When the line containing "- TensorE ran" is found in the data below, copy it and each line after it through the line containing "The prediction said", exactly and with no others.

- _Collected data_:
******************************

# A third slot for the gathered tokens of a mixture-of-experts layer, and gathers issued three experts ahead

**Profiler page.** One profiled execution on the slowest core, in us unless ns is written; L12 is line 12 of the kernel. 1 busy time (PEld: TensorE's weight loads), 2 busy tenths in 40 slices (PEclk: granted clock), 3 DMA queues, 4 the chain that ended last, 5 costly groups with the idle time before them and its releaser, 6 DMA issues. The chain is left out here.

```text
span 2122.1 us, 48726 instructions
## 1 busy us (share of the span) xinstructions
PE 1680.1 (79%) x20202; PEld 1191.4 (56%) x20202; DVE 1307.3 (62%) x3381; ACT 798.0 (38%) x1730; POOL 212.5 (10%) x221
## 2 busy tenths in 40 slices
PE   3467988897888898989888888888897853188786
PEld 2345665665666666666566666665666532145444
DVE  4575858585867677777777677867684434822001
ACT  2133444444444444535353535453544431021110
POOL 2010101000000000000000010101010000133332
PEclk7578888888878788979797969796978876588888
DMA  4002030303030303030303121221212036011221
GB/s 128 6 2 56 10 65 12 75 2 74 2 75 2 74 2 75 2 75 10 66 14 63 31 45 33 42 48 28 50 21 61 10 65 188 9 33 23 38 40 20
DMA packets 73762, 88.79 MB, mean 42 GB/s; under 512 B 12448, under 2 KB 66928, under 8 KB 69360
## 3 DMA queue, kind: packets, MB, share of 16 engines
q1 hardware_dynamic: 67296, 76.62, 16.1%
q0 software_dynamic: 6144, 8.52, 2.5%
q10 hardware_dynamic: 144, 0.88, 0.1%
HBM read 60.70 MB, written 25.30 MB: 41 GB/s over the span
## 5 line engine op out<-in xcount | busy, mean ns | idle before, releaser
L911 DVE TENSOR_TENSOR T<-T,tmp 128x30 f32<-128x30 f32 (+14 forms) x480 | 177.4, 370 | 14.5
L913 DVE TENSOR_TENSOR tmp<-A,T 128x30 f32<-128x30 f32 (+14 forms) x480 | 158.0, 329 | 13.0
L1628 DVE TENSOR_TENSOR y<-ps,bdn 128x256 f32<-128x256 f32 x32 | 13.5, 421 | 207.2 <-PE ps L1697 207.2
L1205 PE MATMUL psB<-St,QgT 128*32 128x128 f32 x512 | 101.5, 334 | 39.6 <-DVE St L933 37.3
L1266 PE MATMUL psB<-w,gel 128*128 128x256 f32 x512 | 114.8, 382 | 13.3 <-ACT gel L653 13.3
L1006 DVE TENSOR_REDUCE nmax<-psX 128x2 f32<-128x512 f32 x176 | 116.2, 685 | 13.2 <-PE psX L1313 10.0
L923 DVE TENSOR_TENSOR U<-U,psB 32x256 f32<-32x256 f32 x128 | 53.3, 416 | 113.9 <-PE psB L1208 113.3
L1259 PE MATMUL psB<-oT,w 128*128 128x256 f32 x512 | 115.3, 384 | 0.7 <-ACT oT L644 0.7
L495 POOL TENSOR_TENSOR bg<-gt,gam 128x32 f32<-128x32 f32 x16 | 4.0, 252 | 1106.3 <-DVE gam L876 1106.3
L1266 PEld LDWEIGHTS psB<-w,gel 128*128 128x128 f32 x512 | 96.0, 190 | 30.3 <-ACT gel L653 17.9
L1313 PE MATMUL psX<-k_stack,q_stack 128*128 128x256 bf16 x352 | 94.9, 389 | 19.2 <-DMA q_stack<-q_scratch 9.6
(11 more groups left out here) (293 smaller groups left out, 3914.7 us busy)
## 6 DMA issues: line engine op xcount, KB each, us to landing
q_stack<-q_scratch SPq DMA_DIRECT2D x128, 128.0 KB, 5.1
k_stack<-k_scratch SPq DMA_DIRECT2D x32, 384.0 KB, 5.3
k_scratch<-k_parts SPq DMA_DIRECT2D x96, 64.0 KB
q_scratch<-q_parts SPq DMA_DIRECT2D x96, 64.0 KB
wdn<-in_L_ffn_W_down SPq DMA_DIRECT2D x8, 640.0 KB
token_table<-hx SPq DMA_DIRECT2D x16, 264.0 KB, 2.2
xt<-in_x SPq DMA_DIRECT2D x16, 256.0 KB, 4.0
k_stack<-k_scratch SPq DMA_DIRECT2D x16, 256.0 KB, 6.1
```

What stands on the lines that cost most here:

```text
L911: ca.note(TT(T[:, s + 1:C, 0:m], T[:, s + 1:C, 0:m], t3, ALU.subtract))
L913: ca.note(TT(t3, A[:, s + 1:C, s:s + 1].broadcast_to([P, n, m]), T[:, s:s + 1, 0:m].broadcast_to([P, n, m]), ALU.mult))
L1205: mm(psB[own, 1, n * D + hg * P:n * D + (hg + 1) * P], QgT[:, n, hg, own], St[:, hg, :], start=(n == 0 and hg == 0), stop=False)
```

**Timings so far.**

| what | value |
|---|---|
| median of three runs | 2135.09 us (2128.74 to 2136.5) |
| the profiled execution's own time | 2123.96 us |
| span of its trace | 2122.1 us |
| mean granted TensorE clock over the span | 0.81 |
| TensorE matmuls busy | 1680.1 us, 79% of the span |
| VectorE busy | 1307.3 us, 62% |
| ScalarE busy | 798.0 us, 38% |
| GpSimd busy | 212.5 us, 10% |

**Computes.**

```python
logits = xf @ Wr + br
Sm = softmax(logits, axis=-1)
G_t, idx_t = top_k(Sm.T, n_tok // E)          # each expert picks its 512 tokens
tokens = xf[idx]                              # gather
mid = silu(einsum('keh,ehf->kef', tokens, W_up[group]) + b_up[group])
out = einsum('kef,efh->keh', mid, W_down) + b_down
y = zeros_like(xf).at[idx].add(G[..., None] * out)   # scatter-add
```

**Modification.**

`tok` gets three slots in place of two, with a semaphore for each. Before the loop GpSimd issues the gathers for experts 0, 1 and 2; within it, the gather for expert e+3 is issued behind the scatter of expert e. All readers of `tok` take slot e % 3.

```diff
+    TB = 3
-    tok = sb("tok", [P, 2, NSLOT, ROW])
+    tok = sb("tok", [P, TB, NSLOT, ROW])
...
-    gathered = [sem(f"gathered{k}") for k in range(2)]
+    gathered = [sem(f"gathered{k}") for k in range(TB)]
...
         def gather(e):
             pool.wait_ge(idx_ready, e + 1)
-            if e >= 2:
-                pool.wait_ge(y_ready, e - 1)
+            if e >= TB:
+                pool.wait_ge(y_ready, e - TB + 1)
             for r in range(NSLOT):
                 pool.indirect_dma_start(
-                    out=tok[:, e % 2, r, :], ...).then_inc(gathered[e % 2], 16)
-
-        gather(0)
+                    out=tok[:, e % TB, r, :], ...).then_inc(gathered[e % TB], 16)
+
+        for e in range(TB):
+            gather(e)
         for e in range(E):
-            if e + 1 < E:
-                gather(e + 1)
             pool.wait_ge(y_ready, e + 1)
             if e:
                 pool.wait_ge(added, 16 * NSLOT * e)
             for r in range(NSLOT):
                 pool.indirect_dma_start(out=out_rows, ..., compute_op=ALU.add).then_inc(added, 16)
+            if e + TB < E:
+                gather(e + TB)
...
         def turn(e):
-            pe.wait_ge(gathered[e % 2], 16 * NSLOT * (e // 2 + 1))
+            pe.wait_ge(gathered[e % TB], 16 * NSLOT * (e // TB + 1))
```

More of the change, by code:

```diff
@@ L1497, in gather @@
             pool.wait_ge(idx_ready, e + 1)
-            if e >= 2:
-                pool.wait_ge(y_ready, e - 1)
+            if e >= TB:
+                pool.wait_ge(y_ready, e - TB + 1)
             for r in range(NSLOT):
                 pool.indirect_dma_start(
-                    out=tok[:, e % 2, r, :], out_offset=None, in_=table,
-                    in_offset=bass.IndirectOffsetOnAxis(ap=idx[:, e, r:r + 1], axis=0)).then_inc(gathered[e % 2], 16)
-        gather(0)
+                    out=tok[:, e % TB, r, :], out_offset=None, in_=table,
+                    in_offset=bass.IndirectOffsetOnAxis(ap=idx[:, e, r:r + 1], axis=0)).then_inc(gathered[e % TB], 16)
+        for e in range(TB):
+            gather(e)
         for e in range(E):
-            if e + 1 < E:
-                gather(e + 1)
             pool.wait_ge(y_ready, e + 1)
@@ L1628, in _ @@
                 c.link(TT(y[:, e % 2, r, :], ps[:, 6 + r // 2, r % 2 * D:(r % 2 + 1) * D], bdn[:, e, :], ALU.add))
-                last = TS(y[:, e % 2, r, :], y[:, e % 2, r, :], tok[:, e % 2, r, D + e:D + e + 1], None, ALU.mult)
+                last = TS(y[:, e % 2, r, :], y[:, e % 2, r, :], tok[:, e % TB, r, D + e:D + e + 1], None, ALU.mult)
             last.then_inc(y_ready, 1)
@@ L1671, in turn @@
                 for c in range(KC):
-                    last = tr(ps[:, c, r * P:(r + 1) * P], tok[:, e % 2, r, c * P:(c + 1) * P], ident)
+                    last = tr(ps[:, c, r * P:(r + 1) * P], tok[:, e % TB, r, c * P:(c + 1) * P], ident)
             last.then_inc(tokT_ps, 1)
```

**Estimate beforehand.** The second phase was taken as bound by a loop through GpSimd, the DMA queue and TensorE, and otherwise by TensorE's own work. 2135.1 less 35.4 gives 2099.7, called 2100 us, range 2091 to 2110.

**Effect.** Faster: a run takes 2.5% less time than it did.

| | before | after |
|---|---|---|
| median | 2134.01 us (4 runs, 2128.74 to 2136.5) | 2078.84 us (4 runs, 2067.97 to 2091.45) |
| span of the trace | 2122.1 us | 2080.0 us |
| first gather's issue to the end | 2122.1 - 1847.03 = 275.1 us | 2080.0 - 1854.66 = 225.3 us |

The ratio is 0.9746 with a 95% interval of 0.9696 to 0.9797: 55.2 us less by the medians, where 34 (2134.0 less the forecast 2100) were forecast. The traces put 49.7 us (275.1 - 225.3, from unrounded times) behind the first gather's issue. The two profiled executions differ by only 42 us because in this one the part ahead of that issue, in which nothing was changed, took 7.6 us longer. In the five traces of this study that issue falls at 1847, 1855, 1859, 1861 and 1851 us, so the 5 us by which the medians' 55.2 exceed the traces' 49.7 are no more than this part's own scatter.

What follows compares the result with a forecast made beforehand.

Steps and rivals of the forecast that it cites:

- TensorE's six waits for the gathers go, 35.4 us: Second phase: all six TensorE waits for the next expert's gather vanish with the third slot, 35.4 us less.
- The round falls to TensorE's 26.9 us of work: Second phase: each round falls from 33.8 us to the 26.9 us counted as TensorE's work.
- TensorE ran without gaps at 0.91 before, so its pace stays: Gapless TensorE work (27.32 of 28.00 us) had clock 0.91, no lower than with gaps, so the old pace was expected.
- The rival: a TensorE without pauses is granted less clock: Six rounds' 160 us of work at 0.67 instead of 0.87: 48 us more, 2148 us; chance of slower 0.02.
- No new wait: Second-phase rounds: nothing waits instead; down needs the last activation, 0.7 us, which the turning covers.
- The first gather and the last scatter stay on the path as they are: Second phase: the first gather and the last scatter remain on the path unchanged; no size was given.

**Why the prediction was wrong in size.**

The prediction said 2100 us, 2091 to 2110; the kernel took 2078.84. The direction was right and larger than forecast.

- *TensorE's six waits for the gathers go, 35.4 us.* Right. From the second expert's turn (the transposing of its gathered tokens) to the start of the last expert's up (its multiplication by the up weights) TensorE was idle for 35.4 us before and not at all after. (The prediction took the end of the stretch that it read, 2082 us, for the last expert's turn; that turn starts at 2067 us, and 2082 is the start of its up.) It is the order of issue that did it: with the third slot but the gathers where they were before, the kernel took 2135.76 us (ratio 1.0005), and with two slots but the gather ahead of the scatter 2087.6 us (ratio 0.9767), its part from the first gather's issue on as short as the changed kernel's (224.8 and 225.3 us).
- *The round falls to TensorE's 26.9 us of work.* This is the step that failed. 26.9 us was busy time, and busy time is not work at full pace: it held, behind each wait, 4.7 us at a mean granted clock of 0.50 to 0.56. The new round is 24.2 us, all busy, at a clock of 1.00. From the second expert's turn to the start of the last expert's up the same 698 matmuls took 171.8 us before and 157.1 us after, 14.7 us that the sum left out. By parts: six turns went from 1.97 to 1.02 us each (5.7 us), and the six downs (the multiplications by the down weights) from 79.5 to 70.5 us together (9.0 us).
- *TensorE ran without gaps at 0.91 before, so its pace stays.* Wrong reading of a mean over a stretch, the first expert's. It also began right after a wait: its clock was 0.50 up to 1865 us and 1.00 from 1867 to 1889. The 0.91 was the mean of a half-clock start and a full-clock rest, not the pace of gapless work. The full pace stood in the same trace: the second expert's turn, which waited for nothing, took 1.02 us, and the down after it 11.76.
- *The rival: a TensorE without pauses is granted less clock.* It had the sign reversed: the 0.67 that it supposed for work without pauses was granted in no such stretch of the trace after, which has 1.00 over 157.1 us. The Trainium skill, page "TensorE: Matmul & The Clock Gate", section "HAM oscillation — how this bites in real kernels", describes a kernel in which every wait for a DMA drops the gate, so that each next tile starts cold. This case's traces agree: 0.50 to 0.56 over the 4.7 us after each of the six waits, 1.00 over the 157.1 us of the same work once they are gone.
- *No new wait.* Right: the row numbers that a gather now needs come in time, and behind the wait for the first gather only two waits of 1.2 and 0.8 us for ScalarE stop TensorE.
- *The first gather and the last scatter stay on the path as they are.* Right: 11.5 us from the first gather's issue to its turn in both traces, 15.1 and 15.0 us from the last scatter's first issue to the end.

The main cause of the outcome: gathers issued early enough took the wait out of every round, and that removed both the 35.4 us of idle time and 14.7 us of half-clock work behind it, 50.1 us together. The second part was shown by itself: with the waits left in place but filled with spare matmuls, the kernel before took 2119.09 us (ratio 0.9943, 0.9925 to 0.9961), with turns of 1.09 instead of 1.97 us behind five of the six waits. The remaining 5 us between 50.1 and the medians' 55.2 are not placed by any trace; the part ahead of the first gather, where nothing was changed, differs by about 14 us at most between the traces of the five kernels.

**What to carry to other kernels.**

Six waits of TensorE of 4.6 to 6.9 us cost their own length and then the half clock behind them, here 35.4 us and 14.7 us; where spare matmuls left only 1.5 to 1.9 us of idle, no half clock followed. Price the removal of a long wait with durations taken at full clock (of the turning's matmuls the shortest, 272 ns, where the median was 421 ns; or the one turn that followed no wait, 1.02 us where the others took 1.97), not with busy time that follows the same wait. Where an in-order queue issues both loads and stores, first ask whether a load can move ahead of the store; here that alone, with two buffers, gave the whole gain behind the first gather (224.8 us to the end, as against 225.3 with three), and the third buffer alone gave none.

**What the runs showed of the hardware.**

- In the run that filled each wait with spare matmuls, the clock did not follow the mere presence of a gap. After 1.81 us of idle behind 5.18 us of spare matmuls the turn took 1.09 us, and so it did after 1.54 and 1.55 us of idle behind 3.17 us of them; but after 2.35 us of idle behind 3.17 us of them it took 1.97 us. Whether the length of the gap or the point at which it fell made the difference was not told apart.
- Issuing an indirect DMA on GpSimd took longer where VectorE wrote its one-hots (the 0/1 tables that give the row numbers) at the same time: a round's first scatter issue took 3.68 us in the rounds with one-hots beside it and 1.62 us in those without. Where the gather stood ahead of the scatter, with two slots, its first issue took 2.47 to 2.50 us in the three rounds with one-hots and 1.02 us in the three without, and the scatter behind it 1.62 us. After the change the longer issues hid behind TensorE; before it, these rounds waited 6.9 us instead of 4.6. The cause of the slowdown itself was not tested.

******************************

- _YOUR SOLUTION_:
- TensorE ran without gaps at 0.91 before, so its pace stays: Gapless TensorE work (27.32 of 28.00 us) had clock 0.91, no lower than with gaps, so the old pace was expected.
- The rival: a TensorE without pauses is granted less clock: Six rounds' 160 us of work at 0.67 instead of 0.87: 48 us more, 2148 us; chance of slower 0.02.
- No new wait: Second-phase rounds: nothing waits instead; down needs the last activation, 0.7 us, which the turning covers.
- The first gather and the last scatter stay on the path as they are: Second phase: the first gather and the last scatter remain on the path unchanged; no size was given.

**Why the prediction was wrong in size.**

The prediction said 2100 us, 2091 to 2110; the kernel took 2078.84. The direction was right and larger than forecast.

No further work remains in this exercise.